Device plugin implementation
The general workflow of a device plugin includes the following steps:
-
Initialization. During this phase, the device plugin performs vendor specific
initialization and setup to make sure the devices are in a ready state.
-
The plugin starts a gRPC service, with a Unix socket under host path
/var/lib/kubelet/device-plugins/
, that implements the following interfaces:
service DevicePlugin {
// GetDevicePluginOptions returns options to be communicated with Device Manager.

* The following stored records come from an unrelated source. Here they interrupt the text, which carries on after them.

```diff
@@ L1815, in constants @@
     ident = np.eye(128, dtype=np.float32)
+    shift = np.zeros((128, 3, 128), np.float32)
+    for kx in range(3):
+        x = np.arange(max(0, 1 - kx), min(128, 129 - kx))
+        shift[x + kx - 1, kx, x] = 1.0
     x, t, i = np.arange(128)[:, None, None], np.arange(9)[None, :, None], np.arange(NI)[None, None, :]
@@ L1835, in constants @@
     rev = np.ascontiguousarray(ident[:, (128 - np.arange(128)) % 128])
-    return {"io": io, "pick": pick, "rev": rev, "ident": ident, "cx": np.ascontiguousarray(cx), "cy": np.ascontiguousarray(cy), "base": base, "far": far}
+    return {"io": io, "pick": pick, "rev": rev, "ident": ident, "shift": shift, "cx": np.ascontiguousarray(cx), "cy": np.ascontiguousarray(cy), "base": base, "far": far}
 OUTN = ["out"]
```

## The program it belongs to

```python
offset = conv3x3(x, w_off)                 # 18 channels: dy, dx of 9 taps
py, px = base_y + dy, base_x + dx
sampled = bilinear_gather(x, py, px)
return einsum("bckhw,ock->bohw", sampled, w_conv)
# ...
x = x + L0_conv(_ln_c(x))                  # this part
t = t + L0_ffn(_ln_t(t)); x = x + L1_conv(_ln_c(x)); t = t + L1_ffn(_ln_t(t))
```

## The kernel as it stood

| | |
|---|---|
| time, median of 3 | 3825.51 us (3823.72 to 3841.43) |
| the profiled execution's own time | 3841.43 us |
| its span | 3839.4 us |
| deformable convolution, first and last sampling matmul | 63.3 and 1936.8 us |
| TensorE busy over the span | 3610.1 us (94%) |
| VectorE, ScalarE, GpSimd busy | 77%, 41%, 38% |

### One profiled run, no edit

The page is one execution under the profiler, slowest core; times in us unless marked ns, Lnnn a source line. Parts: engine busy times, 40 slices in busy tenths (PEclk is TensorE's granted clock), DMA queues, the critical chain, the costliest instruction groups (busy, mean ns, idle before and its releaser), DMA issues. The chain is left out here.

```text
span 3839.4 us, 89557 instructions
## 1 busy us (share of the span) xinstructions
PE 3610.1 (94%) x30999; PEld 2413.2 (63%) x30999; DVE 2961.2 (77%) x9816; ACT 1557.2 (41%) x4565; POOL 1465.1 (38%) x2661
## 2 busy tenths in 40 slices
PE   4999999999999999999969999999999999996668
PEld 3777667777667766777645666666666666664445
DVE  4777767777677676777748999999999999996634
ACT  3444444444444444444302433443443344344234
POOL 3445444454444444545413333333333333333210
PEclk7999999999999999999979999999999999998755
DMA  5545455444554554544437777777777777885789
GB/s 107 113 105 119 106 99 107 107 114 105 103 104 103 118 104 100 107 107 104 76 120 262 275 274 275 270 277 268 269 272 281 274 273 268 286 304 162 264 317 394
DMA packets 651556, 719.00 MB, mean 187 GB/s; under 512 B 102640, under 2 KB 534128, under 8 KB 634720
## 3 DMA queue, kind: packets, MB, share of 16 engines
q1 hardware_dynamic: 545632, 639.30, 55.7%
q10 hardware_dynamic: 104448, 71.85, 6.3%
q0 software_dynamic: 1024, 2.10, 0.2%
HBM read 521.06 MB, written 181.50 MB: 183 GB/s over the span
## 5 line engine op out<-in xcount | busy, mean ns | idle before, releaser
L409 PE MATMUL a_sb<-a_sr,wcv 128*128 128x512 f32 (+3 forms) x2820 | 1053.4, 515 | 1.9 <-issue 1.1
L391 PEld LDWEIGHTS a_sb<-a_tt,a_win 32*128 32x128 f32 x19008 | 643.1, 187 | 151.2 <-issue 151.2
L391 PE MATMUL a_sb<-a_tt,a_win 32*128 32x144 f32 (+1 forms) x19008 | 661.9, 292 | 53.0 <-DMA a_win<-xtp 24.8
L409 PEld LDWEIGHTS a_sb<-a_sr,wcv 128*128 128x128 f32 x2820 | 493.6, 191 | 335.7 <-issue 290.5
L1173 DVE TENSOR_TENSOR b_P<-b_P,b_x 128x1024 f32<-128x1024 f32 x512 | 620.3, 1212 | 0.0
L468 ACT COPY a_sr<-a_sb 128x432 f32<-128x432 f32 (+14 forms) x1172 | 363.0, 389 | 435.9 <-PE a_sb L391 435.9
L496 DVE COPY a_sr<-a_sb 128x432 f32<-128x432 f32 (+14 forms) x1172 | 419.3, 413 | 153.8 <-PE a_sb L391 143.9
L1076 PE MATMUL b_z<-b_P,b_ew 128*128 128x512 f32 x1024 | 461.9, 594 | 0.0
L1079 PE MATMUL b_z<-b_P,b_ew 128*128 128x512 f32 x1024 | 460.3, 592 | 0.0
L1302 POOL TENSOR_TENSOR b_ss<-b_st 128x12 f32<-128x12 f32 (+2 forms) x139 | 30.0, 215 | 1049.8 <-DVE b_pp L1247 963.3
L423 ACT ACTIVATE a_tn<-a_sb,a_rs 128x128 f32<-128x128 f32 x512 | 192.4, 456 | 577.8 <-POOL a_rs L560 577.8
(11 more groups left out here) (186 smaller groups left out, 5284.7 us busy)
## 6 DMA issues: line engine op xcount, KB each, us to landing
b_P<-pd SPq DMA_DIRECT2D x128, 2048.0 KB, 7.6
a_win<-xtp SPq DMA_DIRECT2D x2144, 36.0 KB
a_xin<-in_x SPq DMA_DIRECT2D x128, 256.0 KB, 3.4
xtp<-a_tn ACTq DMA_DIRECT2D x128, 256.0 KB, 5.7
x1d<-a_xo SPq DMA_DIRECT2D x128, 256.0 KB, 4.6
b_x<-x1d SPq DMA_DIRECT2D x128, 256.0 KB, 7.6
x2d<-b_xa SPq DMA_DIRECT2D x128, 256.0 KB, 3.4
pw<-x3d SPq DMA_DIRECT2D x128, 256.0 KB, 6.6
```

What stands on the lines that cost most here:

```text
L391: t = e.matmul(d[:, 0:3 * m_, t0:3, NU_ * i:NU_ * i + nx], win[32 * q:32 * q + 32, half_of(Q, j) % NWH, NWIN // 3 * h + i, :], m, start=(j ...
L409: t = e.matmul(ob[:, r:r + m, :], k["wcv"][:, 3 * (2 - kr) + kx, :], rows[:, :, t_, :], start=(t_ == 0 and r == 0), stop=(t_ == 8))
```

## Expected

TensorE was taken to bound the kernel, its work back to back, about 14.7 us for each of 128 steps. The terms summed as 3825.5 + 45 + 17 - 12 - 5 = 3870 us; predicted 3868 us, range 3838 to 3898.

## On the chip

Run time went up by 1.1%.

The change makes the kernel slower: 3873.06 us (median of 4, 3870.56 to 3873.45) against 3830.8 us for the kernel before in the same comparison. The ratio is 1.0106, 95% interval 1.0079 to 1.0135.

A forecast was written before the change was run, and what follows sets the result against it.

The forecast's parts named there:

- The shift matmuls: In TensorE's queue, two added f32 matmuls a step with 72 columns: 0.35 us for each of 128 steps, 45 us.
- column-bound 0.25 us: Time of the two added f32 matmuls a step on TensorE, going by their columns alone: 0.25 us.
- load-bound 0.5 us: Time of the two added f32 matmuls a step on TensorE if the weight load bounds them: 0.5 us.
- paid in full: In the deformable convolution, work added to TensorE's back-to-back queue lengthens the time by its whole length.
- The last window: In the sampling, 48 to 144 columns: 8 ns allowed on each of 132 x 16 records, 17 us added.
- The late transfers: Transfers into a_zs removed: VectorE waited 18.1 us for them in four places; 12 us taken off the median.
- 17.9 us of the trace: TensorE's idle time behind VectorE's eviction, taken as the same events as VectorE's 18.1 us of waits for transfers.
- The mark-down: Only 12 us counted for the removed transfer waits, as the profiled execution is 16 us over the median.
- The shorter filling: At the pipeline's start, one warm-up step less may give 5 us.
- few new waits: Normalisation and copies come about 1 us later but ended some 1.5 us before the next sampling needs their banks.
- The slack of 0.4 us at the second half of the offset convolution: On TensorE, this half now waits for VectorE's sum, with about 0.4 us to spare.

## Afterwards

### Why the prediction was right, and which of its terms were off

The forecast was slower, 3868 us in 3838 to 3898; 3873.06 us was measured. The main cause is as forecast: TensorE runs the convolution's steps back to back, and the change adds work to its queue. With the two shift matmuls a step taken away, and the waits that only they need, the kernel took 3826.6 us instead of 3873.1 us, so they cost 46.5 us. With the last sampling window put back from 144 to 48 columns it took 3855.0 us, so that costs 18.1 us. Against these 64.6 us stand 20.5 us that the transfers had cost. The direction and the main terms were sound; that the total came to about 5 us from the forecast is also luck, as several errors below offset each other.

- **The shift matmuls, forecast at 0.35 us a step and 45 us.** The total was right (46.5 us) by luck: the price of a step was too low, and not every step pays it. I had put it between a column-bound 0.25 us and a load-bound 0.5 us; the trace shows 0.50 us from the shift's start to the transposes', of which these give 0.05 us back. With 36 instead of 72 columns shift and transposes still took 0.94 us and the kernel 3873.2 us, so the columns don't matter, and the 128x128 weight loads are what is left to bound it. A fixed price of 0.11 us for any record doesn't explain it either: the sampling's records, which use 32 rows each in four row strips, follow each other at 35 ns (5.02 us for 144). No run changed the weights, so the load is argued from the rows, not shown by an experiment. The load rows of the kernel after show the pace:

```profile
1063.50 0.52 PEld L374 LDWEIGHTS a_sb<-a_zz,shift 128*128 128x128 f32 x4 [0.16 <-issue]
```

rpc GetDevicePluginOptions(Empty) returns (DevicePluginOptions) {}
// ListAndWatch returns a stream of List of Devices
// Whenever a Device state change or a Device disappears, ListAndWatch
// returns the new list
rpc ListAndWatch(Empty) returns (stream ListAndWatchResponse) {}
// Allocate is called during container creation so that the Device
// Plugin can run device specific operations and instruct Kubelet
// of the steps to make the Device available in the container
rpc Allocate(AllocateRequest) returns (AllocateResponse) {}
// GetPreferredAllocation returns a preferred set of devices to allocate
// from a list of available ones. The resulting preferred allocation is not
// guaranteed to be the allocation ultimately performed by the
// devicemanager. It is only designed to help the devicemanager make a more
// informed allocation decision when possible.

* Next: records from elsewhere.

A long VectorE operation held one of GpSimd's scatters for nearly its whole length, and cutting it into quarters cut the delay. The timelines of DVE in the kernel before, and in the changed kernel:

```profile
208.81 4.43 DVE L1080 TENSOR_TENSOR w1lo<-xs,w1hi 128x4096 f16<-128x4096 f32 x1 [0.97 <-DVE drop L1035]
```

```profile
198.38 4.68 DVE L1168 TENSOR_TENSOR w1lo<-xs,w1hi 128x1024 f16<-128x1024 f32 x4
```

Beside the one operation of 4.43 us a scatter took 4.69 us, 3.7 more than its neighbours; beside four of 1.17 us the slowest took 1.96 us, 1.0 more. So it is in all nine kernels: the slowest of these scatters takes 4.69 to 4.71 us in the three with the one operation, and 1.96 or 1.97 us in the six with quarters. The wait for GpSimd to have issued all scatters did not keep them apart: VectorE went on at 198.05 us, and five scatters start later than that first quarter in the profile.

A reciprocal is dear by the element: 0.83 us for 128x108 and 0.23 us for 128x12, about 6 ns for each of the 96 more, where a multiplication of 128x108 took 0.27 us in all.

rpc GetPreferredAllocation(PreferredAllocationRequest) returns (PreferredAllocationResponse) {}
// PreStartContainer is called, if indicated by Device Plugin during registeration phase,
// before each container start. Device plugin can run device specific operations
// such as resetting the device before making devices available to the container.
rpc PreStartContainer(PreStartContainerRequest) returns (PreStartContainerResponse) {}
}
Note: Plugins are not required to provide useful implementations for
GetPreferredAllocation()
or PreStartContainer()
. Flags indicating which
(if any) of these calls are available should be set in the DevicePluginOptions
message sent back by a call to GetDevicePluginOptions()
. The kubelet
will
always call GetDevicePluginOptions()
to see which optional functions are
available, before calling any of them directly.
-
The plugin registers itself with the kubelet through the Unix socket at host
path /var/lib/kubelet/device-plugins/kubelet.sock
.
-
After successfully registering itself, the device plugin runs in serving mode, during which it keeps
monitoring device health and reports back to the kubelet upon any device state changes.

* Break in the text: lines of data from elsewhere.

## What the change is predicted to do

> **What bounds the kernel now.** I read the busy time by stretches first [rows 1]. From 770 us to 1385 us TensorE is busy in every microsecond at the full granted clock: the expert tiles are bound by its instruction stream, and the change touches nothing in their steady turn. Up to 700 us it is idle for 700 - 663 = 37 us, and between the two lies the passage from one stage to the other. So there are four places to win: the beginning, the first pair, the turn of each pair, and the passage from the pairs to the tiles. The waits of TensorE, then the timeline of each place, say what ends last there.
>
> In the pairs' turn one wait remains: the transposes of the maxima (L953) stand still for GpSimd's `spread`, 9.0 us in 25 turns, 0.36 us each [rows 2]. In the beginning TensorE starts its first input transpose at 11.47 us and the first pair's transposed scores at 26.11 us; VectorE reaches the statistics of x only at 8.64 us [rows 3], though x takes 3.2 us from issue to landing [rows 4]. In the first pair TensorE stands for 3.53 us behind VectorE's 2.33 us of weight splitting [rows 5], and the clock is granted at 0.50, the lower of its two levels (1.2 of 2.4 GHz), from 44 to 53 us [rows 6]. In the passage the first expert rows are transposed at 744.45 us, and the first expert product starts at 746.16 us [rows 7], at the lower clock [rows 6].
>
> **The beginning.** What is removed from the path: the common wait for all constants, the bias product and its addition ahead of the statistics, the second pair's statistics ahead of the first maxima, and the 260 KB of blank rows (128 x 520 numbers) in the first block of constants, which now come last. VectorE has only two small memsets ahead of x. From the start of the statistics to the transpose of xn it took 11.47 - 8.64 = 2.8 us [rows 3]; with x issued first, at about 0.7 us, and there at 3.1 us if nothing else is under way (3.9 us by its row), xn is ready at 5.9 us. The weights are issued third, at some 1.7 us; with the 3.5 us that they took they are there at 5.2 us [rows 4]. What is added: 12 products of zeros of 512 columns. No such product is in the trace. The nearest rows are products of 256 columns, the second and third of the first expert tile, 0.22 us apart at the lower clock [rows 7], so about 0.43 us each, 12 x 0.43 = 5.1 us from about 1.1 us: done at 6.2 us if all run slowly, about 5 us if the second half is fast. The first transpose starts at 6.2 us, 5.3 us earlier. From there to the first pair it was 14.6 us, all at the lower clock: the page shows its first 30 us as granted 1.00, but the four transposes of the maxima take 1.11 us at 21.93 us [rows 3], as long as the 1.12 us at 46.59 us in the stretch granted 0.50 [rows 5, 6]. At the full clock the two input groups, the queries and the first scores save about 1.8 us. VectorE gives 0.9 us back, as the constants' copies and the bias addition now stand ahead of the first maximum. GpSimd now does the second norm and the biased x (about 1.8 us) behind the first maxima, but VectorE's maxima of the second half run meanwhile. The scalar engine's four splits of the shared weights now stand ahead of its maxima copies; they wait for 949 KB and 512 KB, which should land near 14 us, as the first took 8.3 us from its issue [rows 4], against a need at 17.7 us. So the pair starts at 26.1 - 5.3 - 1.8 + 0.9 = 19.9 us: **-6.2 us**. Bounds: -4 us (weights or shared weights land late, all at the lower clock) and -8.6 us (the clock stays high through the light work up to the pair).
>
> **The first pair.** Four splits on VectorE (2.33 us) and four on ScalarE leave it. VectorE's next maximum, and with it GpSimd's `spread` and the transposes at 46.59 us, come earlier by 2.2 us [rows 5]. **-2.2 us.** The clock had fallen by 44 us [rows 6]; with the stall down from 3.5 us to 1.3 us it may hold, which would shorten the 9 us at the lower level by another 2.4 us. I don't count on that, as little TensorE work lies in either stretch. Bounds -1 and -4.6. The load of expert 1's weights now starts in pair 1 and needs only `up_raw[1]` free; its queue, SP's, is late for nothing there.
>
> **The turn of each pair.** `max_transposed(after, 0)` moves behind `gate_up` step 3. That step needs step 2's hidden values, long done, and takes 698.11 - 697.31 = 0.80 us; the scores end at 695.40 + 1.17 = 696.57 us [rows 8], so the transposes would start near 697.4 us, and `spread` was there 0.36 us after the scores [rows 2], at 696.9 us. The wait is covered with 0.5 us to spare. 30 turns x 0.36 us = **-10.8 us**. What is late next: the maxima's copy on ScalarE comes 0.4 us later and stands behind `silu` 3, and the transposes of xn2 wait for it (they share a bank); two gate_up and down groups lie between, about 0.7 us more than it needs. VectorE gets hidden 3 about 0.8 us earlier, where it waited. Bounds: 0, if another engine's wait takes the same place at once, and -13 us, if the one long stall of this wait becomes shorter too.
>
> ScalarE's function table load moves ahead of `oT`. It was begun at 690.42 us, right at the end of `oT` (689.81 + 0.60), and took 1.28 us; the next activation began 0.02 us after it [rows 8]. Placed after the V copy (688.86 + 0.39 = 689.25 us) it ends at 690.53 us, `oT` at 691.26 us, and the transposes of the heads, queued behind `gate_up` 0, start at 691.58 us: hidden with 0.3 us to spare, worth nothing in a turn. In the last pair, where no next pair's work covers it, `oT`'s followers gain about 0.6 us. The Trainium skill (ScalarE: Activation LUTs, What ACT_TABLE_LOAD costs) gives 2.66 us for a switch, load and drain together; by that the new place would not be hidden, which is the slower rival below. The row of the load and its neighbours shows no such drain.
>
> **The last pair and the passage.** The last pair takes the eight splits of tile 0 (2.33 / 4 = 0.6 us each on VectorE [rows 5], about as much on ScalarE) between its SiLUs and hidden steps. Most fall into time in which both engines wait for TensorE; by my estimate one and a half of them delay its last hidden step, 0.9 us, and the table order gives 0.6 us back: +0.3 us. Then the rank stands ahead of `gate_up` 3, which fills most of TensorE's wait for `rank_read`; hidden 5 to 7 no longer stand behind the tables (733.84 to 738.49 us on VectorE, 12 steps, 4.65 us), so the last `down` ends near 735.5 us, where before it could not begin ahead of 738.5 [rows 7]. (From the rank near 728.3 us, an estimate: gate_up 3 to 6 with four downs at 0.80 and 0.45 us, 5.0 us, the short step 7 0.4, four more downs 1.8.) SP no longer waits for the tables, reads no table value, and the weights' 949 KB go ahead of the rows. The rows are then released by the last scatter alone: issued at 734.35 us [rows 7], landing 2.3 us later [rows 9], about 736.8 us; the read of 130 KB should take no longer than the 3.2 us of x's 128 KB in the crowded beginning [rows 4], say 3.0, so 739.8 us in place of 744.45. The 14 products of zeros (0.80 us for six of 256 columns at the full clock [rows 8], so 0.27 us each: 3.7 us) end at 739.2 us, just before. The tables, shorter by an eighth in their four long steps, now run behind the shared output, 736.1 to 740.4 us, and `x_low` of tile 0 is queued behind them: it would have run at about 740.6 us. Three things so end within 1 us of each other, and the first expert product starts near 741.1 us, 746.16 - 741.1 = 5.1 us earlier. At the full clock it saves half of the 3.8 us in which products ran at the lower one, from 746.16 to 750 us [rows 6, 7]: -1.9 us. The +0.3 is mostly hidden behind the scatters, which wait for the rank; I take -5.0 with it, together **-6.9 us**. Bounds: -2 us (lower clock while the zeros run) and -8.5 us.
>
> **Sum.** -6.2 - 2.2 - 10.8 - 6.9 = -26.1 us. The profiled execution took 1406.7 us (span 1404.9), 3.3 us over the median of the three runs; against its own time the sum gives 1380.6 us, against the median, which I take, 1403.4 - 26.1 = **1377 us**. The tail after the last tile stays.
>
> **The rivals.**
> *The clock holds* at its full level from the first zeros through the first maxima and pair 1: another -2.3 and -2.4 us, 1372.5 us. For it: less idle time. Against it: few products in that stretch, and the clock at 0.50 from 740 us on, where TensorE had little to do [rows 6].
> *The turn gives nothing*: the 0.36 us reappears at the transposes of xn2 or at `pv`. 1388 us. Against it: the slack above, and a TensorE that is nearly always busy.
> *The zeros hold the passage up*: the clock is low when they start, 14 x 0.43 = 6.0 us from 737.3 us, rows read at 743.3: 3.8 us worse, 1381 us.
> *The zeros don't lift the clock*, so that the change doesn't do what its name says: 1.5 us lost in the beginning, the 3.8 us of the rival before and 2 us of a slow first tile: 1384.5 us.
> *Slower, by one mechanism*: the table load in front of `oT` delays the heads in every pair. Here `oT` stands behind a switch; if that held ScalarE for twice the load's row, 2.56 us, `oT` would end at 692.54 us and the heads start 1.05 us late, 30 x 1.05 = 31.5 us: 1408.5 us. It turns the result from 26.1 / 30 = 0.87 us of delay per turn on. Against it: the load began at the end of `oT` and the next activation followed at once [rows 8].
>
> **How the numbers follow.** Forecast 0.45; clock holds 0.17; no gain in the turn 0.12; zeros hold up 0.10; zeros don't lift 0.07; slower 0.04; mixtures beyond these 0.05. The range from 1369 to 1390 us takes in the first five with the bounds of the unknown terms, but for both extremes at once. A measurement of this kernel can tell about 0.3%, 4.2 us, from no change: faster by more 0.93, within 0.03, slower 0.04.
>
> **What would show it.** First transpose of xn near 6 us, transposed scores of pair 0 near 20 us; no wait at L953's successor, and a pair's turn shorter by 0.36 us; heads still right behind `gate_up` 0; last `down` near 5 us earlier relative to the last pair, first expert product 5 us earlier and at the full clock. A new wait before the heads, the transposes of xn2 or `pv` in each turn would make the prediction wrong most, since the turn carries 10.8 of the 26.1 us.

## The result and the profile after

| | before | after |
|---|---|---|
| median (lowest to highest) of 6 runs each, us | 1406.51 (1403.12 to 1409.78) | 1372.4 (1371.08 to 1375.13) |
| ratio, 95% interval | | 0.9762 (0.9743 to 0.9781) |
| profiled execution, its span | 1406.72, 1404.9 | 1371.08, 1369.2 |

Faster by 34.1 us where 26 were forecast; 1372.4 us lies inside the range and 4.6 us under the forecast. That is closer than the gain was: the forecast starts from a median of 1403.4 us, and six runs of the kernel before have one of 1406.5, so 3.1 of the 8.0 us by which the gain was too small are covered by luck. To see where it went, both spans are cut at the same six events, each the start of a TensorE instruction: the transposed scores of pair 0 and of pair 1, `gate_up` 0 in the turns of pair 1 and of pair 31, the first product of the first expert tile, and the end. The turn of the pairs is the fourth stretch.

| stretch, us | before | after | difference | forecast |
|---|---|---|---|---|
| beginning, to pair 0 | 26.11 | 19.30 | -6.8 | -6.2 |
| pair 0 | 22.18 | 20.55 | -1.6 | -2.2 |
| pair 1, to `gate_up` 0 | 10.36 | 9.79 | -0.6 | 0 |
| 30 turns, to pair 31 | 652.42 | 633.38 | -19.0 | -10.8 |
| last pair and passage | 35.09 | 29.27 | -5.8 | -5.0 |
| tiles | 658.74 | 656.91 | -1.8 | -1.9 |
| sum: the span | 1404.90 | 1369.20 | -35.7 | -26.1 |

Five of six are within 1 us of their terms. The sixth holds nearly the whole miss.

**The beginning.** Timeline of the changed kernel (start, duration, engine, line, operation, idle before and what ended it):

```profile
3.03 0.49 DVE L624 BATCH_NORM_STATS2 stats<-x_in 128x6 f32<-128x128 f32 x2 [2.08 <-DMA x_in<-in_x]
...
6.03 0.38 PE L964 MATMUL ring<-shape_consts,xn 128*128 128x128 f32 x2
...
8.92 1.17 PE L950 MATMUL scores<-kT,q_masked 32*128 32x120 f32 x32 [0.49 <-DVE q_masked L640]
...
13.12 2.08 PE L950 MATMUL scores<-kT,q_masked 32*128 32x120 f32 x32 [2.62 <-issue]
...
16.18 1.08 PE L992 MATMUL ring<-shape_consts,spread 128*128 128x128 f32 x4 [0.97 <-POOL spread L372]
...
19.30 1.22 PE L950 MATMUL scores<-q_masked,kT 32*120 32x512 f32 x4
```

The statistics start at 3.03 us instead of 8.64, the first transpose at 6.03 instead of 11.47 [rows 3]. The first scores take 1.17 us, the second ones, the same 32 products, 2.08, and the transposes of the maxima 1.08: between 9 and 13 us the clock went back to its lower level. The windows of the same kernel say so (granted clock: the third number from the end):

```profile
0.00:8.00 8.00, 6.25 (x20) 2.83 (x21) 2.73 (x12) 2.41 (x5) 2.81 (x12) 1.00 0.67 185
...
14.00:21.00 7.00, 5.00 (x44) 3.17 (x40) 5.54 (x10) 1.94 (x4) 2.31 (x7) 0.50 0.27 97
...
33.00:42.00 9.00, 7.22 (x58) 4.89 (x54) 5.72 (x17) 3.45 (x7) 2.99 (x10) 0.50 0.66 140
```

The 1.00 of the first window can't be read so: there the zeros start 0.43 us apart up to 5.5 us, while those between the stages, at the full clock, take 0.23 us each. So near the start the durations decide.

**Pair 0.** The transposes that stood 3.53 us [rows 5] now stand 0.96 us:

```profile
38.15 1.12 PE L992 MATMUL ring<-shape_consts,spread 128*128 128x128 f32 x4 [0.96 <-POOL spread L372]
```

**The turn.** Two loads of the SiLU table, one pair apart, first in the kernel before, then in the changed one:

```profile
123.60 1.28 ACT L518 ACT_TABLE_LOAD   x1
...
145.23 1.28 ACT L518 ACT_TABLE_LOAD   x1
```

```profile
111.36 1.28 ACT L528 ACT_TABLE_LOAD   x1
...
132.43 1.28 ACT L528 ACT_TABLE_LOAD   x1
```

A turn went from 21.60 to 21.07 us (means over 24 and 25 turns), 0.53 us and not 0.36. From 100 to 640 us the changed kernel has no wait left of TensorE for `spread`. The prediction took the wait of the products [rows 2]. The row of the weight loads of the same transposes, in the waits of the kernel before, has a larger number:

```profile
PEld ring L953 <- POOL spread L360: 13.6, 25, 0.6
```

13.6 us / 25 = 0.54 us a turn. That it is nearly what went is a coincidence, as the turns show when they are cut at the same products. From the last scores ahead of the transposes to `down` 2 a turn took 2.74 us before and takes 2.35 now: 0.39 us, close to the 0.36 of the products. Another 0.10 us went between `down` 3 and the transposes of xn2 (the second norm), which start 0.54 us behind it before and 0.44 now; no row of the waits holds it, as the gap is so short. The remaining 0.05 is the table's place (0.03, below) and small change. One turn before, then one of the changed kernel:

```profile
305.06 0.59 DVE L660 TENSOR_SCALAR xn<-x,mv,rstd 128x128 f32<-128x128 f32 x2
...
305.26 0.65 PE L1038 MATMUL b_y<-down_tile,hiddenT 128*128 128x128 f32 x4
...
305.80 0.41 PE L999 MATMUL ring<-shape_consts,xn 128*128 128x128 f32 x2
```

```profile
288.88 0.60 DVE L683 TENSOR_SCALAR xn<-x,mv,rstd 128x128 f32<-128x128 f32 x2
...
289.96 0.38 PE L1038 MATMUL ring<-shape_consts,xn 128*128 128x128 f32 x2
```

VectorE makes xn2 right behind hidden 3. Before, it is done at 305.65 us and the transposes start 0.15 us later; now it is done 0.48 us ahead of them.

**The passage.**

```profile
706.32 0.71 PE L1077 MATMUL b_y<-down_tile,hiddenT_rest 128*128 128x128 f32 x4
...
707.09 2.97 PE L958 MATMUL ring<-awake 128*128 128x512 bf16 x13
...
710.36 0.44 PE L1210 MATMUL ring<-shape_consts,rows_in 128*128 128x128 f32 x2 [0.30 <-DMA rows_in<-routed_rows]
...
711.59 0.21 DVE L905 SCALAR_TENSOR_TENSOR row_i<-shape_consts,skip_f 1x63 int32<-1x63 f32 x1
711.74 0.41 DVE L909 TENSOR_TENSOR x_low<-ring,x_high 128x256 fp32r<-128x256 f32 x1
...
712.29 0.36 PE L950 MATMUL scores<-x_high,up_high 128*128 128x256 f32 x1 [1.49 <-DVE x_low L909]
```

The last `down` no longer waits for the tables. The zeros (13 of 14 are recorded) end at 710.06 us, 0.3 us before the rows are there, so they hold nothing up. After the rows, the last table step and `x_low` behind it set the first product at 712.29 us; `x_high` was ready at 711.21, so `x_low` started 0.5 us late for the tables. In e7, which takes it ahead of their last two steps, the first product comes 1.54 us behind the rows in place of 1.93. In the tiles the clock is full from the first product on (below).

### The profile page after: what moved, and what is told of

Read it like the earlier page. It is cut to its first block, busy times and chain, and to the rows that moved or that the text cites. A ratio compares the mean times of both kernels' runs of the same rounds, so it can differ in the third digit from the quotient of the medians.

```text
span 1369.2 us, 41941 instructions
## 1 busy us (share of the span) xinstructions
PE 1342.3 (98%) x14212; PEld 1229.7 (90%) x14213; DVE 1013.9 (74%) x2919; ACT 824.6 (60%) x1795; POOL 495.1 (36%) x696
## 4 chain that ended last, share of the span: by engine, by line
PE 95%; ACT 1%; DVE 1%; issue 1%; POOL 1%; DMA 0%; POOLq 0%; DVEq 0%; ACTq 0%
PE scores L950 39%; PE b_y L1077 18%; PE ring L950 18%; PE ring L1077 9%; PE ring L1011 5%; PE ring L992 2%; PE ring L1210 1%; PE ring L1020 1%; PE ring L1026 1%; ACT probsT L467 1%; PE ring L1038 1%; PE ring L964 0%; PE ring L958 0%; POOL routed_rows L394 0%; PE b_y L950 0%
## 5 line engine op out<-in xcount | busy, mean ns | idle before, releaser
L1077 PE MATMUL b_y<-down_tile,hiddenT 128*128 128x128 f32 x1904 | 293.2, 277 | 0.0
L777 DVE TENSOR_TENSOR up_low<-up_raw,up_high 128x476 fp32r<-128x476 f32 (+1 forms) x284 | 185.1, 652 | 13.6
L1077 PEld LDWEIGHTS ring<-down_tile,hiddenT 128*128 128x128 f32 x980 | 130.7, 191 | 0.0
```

It is also responsible for serving Allocate
gRPC requests. During Allocate
, the device plugin may
do device-specific preparation; for example, GPU cleanup or QRNG initialization.
If the operations succeed, the device plugin returns an AllocateResponse
that contains container
runtime configurations for accessing the allocated devices. The kubelet passes this information
to the container runtime.
Handling kubelet restarts
A device plugin is expected to detect kubelet restarts and re-register itself with the new
kubelet instance. In the current implementation, a new kubelet instance deletes all the existing Unix sockets
under /var/lib/kubelet/device-plugins
when it starts. A device plugin can monitor the deletion
of its Unix socket and re-register itself upon such an event.
Device plugin deployment
You can deploy a device plugin as a DaemonSet, as a package for your node's operating system,
or manually.
The canonical directory /var/lib/kubelet/device-plugins
requires privileged access,
so a device plugin must run in a privileged security context.
If you're deploying a device plugin as a DaemonSet, /var/lib/kubelet/device-plugins
must be mounted as a Volume
in the plugin's
PodSpec.
If you choose the DaemonSet approach you can rely on Kubernetes to: place the device plugin's
Pod onto Nodes, to restart the daemon Pod after failure, and to help automate upgrades.
API compatibility
Kubernetes device plugin support is in beta. The API may change before stabilization,
in incompatible ways. As a project, Kubernetes recommends that device plugin developers:
- Watch for changes in future releases.
- Support multiple versions of the device plugin API for backward/forward compatibility.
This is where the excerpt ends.